### Data excerpts ###
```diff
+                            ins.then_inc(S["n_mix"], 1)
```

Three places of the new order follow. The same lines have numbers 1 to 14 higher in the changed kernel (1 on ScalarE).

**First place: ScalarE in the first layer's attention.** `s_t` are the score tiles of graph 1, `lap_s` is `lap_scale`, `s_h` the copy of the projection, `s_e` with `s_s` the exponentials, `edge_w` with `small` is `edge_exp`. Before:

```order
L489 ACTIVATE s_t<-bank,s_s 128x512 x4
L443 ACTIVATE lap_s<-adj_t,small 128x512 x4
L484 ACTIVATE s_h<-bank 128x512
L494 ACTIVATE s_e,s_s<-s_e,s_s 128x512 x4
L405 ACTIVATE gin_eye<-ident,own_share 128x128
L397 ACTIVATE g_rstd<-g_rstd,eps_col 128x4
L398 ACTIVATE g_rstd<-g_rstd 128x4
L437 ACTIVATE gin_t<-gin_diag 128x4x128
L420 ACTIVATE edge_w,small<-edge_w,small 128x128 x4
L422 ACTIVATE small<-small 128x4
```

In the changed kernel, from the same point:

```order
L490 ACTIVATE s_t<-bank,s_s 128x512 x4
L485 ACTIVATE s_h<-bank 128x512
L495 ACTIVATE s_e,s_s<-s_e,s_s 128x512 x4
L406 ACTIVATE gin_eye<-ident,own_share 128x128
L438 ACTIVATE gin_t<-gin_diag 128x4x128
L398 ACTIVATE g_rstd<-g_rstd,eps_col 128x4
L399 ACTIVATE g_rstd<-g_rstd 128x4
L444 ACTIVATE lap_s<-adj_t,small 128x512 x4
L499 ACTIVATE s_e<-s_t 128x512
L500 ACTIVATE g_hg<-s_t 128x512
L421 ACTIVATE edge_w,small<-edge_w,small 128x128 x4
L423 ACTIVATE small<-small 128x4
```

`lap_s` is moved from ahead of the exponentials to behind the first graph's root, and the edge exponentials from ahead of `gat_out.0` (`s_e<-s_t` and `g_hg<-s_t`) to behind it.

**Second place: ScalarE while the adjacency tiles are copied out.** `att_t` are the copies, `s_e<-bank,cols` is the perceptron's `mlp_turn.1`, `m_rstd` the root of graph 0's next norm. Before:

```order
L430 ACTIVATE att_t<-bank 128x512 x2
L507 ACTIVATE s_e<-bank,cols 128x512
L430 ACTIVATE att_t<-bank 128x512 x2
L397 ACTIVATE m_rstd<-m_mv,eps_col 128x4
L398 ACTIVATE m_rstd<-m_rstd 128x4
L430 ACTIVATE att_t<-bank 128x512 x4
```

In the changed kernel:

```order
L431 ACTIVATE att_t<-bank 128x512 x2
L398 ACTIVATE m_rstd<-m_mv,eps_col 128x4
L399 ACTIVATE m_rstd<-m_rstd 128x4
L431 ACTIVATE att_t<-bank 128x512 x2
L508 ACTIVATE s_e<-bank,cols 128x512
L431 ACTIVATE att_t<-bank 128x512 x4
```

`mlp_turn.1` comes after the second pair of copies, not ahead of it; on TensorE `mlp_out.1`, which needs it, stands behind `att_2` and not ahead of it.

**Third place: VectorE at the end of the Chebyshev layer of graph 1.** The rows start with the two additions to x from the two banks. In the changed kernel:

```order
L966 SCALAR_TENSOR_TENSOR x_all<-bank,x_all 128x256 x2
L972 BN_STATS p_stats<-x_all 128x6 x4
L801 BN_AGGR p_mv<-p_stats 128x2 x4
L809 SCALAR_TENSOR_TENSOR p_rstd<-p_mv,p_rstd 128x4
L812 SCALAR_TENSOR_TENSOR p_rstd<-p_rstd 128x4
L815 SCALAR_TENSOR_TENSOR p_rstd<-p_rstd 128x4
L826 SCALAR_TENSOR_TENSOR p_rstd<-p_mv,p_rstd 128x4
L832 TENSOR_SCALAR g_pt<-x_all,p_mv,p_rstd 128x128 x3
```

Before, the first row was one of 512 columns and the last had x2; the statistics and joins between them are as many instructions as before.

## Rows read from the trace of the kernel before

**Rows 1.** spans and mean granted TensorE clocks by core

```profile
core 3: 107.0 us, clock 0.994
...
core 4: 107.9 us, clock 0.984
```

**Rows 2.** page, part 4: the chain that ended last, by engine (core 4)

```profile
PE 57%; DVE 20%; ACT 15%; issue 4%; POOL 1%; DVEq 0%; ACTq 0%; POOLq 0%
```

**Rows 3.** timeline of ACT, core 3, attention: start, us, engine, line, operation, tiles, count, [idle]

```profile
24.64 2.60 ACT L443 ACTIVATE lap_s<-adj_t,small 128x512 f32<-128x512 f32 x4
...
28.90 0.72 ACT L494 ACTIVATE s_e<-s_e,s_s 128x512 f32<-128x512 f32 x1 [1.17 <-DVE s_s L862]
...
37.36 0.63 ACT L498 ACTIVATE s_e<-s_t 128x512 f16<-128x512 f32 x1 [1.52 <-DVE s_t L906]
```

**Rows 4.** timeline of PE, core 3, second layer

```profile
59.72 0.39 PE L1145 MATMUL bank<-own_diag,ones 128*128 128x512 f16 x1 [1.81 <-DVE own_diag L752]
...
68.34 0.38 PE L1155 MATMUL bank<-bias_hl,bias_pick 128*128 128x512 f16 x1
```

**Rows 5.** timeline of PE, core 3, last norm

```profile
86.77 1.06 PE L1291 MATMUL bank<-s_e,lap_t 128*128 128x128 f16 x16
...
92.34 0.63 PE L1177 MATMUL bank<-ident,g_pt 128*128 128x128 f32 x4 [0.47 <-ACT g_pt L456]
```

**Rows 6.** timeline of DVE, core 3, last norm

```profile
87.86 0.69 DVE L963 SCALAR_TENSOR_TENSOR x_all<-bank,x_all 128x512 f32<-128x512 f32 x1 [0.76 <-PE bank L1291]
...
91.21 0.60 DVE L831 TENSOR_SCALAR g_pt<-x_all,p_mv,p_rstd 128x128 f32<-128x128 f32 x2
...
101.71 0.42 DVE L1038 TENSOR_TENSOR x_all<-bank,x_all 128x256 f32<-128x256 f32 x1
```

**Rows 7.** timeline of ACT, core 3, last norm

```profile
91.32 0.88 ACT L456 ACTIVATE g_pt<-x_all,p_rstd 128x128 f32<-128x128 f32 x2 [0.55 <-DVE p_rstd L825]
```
###
**Task brief:**
The data above needs to be given again exactly, with no line left out.

**Response to this exercise:**
```diff
+                            ins.then_inc(S["n_mix"], 1)
```

Three places of the new order follow. The same lines have numbers 1 to 14 higher in the changed kernel (1 on ScalarE).

**First place: ScalarE in the first layer's attention.** `s_t` are the score tiles of graph 1, `lap_s` is `lap_scale`, `s_h` the copy of the projection, `s_e` with `s_s` the exponentials, `edge_w` with `small` is `edge_exp`. Before:

```order
L489 ACTIVATE s_t<-bank,s_s 128x512 x4
L443 ACTIVATE lap_s<-adj_t,small 128x512 x4
L484 ACTIVATE s_h<-bank 128x512
L494 ACTIVATE s_e,s_s<-s_e,s_s 128x512 x4
L405 ACTIVATE gin_eye<-ident,own_share 128x128
L397 ACTIVATE g_rstd<-g_rstd,eps_col 128x4
L398 ACTIVATE g_rstd<-g_rstd 128x4
L437 ACTIVATE gin_t<-gin_diag 128x4x128
L420 ACTIVATE edge_w,small<-edge_w,small 128x128 x4
L422 ACTIVATE small<-small 128x4
```

In the changed kernel, from the same point:

```order
L490 ACTIVATE s_t<-bank,s_s 128x512 x4
L485 ACTIVATE s_h<-bank 128x512
L495 ACTIVATE s_e,s_s<-s_e,s_s 128x512 x4
L406 ACTIVATE gin_eye<-ident,own_share 128x128
L438 ACTIVATE gin_t<-gin_diag 128x4x128
L398 ACTIVATE g_rstd<-g_rstd,eps_col 128x4
L399 ACTIVATE g_rstd<-g_rstd 128x4
L444 ACTIVATE lap_s<-adj_t,small 128x512 x4
L499 ACTIVATE s_e<-s_t 128x512
L500 ACTIVATE g_hg<-s_t 128x512
L421 ACTIVATE edge_w,small<-edge_w,small 128x128 x4
L423 ACTIVATE small<-small 128x4
```

`lap_s` is moved from ahead of the exponentials to behind the first graph's root, and the edge exponentials from ahead of `gat_out.0` (`s_e<-s_t` and `g_hg<-s_t`) to behind it.

**Second place: ScalarE while the adjacency tiles are copied out.** `att_t` are the copies, `s_e<-bank,cols` is the perceptron's `mlp_turn.1`, `m_rstd` the root of graph 0's next norm. Before:

```order
L430 ACTIVATE att_t<-bank 128x512 x2
L507 ACTIVATE s_e<-bank,cols 128x512
L430 ACTIVATE att_t<-bank 128x512 x2
L397 ACTIVATE m_rstd<-m_mv,eps_col 128x4
L398 ACTIVATE m_rstd<-m_rstd 128x4
L430 ACTIVATE att_t<-bank 128x512 x4
```

In the changed kernel:

```order
L431 ACTIVATE att_t<-bank 128x512 x2
L398 ACTIVATE m_rstd<-m_mv,eps_col 128x4
L399 ACTIVATE m_rstd<-m_rstd 128x4
L431 ACTIVATE att_t<-bank 128x512 x2
L508 ACTIVATE s_e<-bank,cols 128x512
L431 ACTIVATE att_t<-bank 128x512 x4
```

`mlp_turn.1` comes after the second pair of copies, not ahead of it; on TensorE `mlp_out.1`, which needs it, stands behind `att_2` and not ahead of it.

**Third place: VectorE at the end of the Chebyshev layer of graph 1.** The rows start with the two additions to x from the two banks. In the changed kernel:

```order
L966 SCALAR_TENSOR_TENSOR x_all<-bank,x_all 128x256 x2
L972 BN_STATS p_stats<-x_all 128x6 x4
L801 BN_AGGR p_mv<-p_stats 128x2 x4
L809 SCALAR_TENSOR_TENSOR p_rstd<-p_mv,p_rstd 128x4
L812 SCALAR_TENSOR_TENSOR p_rstd<-p_rstd 128x4
L815 SCALAR_TENSOR_TENSOR p_rstd<-p_rstd 128x4
L826 SCALAR_TENSOR_TENSOR p_rstd<-p_mv,p_rstd 128x4
L832 TENSOR_SCALAR g_pt<-x_all,p_mv,p_rstd 128x128 x3
```

Before, the first row was one of 512 columns and the last had x2; the statistics and joins between them are as many instructions as before.

## Rows read from the trace of the kernel before

**Rows 1.** spans and mean granted TensorE clocks by core

```profile
core 3: 107.0 us, clock 0.994
...
core 4: 107.9 us, clock 0.984
```

**Rows 2.** page, part 4: the chain that ended last, by engine (core 4)

```profile
PE 57%; DVE 20%; ACT 15%; issue 4%; POOL 1%; DVEq 0%; ACTq 0%; POOLq 0%
```

**Rows 3.** timeline of ACT, core 3, attention: start, us, engine, line, operation, tiles, count, [idle]

```profile
24.64 2.60 ACT L443 ACTIVATE lap_s<-adj_t,small 128x512 f32<-128x512 f32 x4
...
28.90 0.72 ACT L494 ACTIVATE s_e<-s_e,s_s 128x512 f32<-128x512 f32 x1 [1.17 <-DVE s_s L862]
...
37.36 0.63 ACT L498 ACTIVATE s_e<-s_t 128x512 f16<-128x512 f32 x1 [1.52 <-DVE s_t L906]
```

**Rows 4.** timeline of PE, core 3, second layer

```profile
59.72 0.39 PE L1145 MATMUL bank<-own_diag,ones 128*128 128x512 f16 x1 [1.81 <-DVE own_diag L752]
...
68.34 0.38 PE L1155 MATMUL bank<-bias_hl,bias_pick 128*128 128x512 f16 x1
```

**Rows 5.** timeline of PE, core 3, last norm

```profile
86.77 1.06 PE L1291 MATMUL bank<-s_e,lap_t 128*128 128x128 f16 x16
...
92.34 0.63 PE L1177 MATMUL bank<-ident,g_pt 128*128 128x128 f32 x4 [0.47 <-ACT g_pt L456]
```

**Rows 6.** timeline of DVE, core 3, last norm

```profile
87.86 0.69 DVE L963 SCALAR_TENSOR_TENSOR x_all<-bank,x_all 128x512 f32<-128x512 f32 x1 [0.76 <-PE bank L1291]
...
91.21 0.60 DVE L831 TENSOR_SCALAR g_pt<-x_all,p_mv,p_rstd 128x128 f32<-128x128 f32 x2
...
101.71 0.42 DVE L1038 TENSOR_TENSOR x_all<-bank,x_all 128x256 f32<-128x256 f32 x1
```

**Rows 7.** timeline of ACT, core 3, last norm

```profile
91.32 0.88 ACT L456 ACTIVATE g_pt<-x_all,p_rstd 128x128 f32<-128x128 f32 x2 [0.55 <-DVE p_rstd L825]
```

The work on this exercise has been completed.